Ailesiyle evvel Roma’ya giden Kan, birlikte çalışacağı eğitimcinin hayatını kaybetmesi üzerine Paris Konservatuvarı’na gönderildi. Gabriel Bouillon ile çalışan Suna Kan, 1952’de konservatuvarı birincilikle bitirdi. Akabinde Bouillon ile repertuvar çalışmalarına devam etti ve milletlerarası müsabakalara katıldı. 1955’te Viotti Yarışması’nda birincilik, 1956’da Münih Yarışması’nda ikincilik, 1957’de ise Long-Thibaud Yarışı Paris Kenti Ödülü’nü kazanarak muvaffakiyetini dünyaya duyurdu. 1957’de yurda döndü ve Cumhurbaşkanlığı Senfoni Orkestrası solist sanatçılığına atandı. 1960 yılında müzisyen ve eleştirmen Faruk Güvenç ile evlendi.

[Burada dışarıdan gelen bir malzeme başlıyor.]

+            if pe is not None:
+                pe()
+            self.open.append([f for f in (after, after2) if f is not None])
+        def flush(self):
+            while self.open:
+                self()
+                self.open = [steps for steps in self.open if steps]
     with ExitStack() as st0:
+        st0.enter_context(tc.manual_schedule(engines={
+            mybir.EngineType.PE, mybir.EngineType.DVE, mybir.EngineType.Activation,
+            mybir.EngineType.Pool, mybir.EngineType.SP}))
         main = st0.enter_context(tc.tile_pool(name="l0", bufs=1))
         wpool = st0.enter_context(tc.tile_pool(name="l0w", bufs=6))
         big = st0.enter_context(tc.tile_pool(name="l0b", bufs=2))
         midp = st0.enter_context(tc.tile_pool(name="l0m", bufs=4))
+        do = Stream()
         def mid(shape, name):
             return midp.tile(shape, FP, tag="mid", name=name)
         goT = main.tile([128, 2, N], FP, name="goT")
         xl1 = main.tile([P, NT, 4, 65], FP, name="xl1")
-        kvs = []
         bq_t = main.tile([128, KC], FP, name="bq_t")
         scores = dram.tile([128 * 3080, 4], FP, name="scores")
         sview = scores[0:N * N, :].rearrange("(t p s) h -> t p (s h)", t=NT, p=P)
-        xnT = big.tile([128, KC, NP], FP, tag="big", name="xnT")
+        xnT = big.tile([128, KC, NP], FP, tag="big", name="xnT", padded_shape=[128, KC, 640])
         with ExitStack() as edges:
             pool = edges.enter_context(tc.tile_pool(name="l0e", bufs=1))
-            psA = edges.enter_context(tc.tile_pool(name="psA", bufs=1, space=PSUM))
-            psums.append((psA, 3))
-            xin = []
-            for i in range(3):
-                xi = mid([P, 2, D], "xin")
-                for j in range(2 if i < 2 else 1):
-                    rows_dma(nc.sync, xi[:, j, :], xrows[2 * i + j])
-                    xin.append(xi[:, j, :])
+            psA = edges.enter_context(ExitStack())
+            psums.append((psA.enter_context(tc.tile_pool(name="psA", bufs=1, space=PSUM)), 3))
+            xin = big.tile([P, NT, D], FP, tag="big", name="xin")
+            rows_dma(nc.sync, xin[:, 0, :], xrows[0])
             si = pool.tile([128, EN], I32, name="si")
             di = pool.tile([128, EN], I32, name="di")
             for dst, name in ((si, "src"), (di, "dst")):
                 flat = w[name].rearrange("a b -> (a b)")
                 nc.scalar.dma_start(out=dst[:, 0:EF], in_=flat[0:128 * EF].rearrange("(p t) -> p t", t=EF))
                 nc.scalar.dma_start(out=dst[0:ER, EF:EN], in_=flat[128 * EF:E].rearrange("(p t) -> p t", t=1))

Tıpkı yıl Türkiye’nin birinci konser piyanisti Ferhunde Erkin’le kurduğu keman-piyano ikilisi ile Türkiye’nin pek çok yerinde oda müziği konserleri ve resitaller verdi. İkili yurt dışında da çeşitli merkezlerde resitallere imza attı. Kan, daha sonra Almanya’da tahsilini tamamlamış Gülay Uğurata ile ikili oluşturdu ve 29 yıl boyunca ikili olarak çalmayı sürdürdü. 1970’li yılların başında orkestra şefi Gürer Aykal ve Faruk Güvenç ile Ankara Oda Orkestrası’nın kuruluşunda yer aldı. Orkestra, yurt dışında 100’den fazla konser verdi; çeşitli plaklar yaptı. Sanatçı, 1977-1986 ortasında Ankara Oda Orkestrası’nda başkemancı ve solist sanatçı olarak yer aldı.

Gülsin Onay 17 Mayıs’ta ziyaret ettiği Suna Kan ile bu fotoğrafı paylaşmıştı. 

Türk bestekarlara vefa

Suna Kan, Türk bestekarların keman repertuvarının en yeterli yorumcularından biriydi. Necil Kazım Akses’in Keman Konçertosu’nun birinci çalınışını gerçekleştiren sanatçı, Ulvi Cemal Erkin’in Keman Konçertosu ile Ahmet Adnan Saygun’un Keman Konçertosu’nu da icra etti.

‘Keman kutumu kapattım’ demişti

Uzun yıllar Cumhurbaşkanlığı Senfoni Orkestrası’nda solist ve başkemancı olarak misyon yapan büyük usta Suna Kan, 1971’den bu yana “Devlet Sanatçısı” unvanını taşıyordu. Mayıs 2017’de sıhhat sıkıntıları nedeniyle uzun bir müddet konser vermediğini söyleyen sanatçı “Kemanın kutusunu şimdilik, bu dünyadan gidinceye kadar kapattım” demişti. Kan, bir öbür röportajında ise “50 yıldır kemanımla yaşıyorum. Hiçbir eşimle, ne annemle ne babamla, ne oğlumla bu kadar uzun yaşamadım” tabirlerini kullanmıştı.